Originally appeared in the International Creativity Network Newsletter, volume 1, number 1, 1996, pages 6-8.

To lead an enterprise is to lead people. The leading of people is the leading of attitudes. It is to develop attitudes. People's attitudes always have a history. Attitudes are formed by actions and experience during childhood and adolescence, through education, and in working and professional life. Attitudes are often formed and altered in a complex field of interaction.

Attitudes are composite and intricate. They are a diverse mixture of habits, needs, meanings, skills, knowledge, interests, preferences, reaction patterns, emotions, together with a physical and mental apparatus of expression, including language. Attitudes converge in a field of vision, a life-world, through which the outer world and other people are apprehended and, once in a while, oneself. Attitudes are fundamentally decisive for who and what one perceives. It is quite possible not to see others. It is seems quite common, even those with whom one works.

Attitudes are not only a matter for the faculties of reason, just as little as experiences, actions and interests are. Attitudes contain and include elements of feeling, will and reason. Attitudes cannot, therefore, be only a product of deliberation and decision, and neither may they be changed by resolve alone. The formation and changing of attitudes are processes which take place, and must take place, over time.

Interplay Between Attitudes

The leadership of an enterprise is the leadership of a community.
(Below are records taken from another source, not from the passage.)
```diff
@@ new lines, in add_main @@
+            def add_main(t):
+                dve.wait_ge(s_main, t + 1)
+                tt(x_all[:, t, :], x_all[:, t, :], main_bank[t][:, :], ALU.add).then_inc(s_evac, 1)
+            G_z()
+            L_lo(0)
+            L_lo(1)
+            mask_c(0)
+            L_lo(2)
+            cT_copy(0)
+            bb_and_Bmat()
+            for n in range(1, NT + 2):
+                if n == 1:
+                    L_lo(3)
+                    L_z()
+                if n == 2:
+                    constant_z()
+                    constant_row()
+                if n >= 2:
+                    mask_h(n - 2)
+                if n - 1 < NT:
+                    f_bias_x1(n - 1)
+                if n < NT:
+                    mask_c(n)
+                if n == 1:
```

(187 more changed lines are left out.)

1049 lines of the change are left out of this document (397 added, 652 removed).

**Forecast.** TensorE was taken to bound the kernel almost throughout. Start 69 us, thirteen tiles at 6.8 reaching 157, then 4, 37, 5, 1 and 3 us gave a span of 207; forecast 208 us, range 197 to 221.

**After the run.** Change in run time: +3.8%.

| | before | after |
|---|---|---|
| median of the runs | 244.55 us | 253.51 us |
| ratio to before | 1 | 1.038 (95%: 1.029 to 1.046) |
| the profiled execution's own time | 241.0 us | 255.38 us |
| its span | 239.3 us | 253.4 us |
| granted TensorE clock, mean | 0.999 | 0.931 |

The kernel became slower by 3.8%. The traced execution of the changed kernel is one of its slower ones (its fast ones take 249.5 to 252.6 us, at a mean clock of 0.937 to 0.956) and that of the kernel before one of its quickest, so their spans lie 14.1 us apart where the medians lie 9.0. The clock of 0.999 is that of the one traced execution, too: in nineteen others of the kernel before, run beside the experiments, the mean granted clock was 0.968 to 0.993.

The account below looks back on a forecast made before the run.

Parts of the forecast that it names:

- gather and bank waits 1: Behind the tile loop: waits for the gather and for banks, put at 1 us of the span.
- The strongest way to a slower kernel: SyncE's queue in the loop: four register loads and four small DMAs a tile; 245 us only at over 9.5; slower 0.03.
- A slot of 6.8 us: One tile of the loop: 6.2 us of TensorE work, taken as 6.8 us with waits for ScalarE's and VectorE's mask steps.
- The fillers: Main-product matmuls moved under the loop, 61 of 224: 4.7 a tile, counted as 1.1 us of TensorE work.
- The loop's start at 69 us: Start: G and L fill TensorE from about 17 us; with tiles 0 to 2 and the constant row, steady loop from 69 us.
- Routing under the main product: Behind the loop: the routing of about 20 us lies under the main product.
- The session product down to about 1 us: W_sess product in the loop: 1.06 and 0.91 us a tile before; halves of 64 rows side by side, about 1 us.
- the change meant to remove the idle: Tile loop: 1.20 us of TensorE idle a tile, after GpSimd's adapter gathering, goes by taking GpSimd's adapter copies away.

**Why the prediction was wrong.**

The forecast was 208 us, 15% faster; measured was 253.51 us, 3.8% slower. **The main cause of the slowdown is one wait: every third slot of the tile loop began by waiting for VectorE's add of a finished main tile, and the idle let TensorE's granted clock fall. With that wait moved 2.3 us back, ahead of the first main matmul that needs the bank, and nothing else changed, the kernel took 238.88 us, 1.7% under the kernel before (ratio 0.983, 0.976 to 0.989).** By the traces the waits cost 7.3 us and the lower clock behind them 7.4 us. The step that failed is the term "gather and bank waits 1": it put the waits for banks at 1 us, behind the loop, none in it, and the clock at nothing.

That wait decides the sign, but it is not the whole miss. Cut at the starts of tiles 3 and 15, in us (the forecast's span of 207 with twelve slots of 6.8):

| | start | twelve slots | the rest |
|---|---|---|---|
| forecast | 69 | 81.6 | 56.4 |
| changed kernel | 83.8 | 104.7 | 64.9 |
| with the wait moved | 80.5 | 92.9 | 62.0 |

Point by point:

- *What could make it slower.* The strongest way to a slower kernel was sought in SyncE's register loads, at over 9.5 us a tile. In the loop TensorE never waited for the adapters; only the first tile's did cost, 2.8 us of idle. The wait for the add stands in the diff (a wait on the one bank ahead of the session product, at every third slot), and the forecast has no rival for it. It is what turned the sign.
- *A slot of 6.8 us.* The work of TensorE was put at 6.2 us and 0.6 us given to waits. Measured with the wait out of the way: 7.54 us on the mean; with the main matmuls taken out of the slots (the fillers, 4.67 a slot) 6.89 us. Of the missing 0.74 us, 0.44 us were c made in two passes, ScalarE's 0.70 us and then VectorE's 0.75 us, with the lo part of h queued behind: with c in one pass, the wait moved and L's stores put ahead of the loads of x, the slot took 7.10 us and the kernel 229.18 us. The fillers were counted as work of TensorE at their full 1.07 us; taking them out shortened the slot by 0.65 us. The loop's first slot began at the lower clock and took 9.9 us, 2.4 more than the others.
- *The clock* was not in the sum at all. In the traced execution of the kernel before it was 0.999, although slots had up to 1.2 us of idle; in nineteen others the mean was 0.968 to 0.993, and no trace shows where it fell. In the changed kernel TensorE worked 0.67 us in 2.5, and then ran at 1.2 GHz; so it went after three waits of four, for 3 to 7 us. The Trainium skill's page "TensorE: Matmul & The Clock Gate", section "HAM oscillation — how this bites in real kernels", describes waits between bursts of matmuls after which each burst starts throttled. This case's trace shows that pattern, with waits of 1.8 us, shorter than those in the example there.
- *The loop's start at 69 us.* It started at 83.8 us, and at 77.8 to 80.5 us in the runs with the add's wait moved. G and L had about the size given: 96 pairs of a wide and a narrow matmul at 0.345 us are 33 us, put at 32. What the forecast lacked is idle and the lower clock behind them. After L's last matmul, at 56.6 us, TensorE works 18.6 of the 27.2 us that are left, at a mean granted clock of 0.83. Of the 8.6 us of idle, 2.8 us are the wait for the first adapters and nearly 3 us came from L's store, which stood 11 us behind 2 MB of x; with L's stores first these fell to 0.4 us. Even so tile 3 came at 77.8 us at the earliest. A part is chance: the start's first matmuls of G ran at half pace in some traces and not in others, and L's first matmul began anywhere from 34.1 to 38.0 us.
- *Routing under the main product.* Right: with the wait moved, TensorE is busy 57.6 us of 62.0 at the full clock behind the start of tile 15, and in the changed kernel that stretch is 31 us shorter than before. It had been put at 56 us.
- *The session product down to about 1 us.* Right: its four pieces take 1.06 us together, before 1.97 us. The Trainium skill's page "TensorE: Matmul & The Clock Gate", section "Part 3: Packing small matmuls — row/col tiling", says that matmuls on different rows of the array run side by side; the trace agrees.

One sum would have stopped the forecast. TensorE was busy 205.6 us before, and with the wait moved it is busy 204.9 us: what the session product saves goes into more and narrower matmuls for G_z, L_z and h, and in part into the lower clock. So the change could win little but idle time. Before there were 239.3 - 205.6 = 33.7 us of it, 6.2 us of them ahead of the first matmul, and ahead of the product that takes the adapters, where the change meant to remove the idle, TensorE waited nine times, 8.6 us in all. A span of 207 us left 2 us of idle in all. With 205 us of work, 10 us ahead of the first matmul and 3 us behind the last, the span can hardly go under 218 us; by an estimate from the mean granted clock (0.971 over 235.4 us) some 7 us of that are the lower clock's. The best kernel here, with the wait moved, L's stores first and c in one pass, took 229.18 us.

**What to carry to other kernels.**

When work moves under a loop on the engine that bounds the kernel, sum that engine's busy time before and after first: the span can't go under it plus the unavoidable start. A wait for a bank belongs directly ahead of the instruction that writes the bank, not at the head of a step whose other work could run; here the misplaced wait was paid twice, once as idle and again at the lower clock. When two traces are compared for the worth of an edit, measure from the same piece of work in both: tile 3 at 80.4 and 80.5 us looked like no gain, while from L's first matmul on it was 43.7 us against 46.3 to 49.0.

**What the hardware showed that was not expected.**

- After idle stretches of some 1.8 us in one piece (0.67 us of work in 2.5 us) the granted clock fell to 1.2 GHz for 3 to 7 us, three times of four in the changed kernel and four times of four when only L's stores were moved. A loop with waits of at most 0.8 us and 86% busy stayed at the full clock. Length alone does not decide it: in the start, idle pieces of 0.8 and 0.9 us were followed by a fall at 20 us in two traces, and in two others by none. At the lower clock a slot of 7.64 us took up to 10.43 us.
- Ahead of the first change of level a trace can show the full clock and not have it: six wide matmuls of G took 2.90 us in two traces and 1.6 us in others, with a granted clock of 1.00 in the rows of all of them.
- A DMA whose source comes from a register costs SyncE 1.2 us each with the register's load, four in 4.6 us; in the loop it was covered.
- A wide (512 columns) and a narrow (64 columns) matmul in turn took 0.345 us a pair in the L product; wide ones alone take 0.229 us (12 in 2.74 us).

It means leading and developing an interaction between attitudes. It is the creation of unity from diversity. It is only then that an enterprise culture may be said to exist.
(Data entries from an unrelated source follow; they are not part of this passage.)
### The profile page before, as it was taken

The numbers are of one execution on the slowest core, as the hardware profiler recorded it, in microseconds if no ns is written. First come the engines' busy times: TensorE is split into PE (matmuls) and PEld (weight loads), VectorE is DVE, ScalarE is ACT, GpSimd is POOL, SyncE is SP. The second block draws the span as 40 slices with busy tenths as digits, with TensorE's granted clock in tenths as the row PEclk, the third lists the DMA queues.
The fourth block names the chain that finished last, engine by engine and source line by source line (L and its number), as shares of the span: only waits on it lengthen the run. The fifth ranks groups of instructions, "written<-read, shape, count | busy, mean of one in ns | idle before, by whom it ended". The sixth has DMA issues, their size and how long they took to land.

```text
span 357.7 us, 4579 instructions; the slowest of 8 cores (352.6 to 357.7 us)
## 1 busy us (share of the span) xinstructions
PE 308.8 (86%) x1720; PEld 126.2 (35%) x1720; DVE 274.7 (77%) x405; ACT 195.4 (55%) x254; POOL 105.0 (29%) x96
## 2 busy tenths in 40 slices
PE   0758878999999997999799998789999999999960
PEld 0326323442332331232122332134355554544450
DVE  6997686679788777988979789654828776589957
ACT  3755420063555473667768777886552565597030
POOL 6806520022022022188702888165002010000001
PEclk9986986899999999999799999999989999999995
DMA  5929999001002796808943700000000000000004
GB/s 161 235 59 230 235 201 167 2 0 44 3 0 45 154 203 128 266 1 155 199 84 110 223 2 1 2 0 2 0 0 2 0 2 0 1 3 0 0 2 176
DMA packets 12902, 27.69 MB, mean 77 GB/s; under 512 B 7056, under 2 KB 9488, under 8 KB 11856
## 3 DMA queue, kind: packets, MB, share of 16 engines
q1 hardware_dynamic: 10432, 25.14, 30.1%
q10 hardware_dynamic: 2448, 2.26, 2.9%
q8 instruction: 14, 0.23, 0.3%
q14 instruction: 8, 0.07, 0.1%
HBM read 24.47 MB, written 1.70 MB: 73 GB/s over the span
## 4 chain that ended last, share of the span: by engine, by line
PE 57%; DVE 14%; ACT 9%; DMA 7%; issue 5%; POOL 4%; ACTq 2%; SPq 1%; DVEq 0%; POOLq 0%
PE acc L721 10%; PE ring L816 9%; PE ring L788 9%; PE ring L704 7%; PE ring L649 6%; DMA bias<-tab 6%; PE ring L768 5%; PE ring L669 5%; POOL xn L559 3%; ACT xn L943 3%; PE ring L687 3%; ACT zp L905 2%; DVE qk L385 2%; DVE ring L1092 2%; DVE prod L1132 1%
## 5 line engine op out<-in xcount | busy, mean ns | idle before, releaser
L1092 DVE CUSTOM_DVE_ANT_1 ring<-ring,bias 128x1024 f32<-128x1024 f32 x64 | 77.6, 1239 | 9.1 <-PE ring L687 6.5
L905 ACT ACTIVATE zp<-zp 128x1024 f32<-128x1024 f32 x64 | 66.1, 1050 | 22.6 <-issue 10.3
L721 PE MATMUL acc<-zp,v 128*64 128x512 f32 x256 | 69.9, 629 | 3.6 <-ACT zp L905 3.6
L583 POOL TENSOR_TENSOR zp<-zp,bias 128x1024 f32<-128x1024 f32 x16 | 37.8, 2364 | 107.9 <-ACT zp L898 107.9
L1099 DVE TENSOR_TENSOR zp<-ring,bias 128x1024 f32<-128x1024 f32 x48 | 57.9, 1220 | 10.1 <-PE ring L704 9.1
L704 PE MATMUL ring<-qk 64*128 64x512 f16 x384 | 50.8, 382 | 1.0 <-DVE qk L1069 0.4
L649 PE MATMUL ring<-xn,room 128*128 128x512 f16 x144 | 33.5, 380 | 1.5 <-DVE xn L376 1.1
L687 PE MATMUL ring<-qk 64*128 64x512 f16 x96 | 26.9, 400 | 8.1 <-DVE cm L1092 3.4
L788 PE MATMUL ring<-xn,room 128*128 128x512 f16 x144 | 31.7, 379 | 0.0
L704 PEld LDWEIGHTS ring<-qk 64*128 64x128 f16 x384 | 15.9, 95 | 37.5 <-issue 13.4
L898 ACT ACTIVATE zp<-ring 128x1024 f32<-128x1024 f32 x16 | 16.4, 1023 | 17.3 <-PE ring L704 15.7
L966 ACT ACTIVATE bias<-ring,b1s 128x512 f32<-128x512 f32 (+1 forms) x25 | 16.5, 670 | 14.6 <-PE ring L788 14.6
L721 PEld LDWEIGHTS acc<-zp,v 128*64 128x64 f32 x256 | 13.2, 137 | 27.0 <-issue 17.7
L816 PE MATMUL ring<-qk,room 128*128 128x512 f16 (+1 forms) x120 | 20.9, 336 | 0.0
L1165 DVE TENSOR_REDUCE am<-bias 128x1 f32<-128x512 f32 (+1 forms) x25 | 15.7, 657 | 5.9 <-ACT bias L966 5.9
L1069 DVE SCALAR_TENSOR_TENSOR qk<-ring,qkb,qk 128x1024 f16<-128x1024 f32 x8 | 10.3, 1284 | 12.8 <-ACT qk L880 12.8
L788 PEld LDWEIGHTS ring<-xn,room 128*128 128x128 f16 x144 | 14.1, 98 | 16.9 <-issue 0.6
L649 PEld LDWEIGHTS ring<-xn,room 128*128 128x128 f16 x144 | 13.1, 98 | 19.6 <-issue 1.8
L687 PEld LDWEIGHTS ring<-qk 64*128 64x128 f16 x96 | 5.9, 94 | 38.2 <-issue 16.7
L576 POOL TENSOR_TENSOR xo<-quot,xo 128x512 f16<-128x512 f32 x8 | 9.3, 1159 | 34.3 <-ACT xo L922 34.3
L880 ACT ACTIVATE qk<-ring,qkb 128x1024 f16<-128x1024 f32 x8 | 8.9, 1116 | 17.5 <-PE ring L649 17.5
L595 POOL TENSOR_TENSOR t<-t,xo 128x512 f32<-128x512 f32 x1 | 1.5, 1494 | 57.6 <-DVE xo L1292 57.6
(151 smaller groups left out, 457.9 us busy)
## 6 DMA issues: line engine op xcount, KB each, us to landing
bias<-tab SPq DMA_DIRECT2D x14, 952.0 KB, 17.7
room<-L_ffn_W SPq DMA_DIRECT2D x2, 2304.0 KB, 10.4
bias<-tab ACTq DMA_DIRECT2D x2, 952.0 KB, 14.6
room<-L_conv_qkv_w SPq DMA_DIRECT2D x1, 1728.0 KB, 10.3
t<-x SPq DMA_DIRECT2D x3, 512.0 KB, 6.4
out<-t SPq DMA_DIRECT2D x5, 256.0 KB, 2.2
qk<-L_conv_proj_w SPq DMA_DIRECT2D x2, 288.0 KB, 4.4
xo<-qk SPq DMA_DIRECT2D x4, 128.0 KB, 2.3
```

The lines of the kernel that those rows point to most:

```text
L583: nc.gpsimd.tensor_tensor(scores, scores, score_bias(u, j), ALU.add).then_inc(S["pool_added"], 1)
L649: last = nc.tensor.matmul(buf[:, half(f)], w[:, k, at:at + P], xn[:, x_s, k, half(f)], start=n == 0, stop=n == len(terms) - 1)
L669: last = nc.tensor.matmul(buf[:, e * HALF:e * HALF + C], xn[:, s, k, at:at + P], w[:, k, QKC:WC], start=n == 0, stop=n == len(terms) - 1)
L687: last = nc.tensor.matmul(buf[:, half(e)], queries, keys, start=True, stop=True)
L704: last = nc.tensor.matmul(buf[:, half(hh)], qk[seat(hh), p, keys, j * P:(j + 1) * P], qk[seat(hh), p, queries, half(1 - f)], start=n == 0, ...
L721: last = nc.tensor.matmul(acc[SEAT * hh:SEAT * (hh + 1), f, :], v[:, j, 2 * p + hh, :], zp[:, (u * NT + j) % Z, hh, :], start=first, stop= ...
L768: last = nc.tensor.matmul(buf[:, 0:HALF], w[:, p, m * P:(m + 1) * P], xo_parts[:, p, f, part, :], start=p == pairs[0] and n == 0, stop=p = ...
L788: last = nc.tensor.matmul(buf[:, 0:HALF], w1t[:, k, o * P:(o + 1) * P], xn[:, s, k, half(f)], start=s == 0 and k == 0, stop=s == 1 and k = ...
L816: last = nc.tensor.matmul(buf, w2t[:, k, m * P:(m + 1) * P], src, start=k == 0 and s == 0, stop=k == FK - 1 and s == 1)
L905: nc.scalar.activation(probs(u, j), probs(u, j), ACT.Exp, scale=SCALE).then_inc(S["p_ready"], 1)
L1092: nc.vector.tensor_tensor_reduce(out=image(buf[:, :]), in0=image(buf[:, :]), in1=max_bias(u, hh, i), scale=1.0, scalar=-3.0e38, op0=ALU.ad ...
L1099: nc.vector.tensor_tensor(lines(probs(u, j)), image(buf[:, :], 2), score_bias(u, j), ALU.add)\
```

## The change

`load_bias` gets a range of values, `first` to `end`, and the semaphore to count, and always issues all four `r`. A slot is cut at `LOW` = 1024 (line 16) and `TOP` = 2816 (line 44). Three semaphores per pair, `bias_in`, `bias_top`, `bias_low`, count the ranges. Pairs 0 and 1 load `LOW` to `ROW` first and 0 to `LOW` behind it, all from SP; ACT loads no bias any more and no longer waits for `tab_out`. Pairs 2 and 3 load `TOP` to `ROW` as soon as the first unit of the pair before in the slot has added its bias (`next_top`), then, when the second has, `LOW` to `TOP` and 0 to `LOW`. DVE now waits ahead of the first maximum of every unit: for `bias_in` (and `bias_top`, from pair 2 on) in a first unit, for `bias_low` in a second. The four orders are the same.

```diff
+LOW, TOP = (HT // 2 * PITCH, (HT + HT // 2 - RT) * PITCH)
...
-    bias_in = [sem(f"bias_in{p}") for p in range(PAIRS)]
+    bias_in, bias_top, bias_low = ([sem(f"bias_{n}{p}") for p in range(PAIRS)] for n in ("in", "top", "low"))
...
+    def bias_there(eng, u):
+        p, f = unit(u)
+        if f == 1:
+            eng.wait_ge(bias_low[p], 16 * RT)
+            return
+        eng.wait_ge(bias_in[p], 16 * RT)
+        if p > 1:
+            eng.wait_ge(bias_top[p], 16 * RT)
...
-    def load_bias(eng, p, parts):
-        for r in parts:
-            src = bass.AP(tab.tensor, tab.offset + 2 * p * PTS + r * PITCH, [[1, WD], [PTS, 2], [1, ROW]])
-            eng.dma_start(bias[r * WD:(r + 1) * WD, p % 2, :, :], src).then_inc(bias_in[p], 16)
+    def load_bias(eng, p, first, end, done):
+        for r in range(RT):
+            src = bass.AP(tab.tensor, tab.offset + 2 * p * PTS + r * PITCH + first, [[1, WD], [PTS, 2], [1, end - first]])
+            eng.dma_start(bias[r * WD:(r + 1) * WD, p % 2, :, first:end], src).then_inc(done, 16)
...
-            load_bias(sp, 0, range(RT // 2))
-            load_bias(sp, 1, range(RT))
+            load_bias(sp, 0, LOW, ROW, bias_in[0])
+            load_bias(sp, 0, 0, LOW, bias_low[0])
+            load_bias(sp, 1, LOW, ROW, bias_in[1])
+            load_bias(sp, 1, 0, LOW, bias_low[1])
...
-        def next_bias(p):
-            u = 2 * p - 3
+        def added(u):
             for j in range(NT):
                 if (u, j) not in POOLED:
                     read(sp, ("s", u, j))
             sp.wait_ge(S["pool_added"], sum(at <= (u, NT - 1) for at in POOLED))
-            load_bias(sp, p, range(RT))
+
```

An enterprise constitutes a unity, and has a culture, only in as much as there exists a productive interplay among and between employees attitudes.

The unity of an enterprise is therefore not a given entity. It varies and changes. It may be stronger or weaker. It has its daily ups and downs depending upon employees attitudes, their physical and mental status. Problems in the area of people's private lives tend to weaken cooperational ability and concentration at the machines. And the reverse is also true: a good private life and robust health increase effort. One has greater capacity to be something for others, to be with others.

To lead an enterprise is to lead, develop and strengthen the interplay between employees attitudes, and, thereby, the unity of the enterprise and its culture.

Holistic Thinking and Ethics

An enterprise is many things. First of all, it is a production facility with all that this involves of production systems, product development, marketing, economic planning and guidance, and personnel polity. As an interaction between attitudes, an enterprise is a socio-moral, or an ethical field.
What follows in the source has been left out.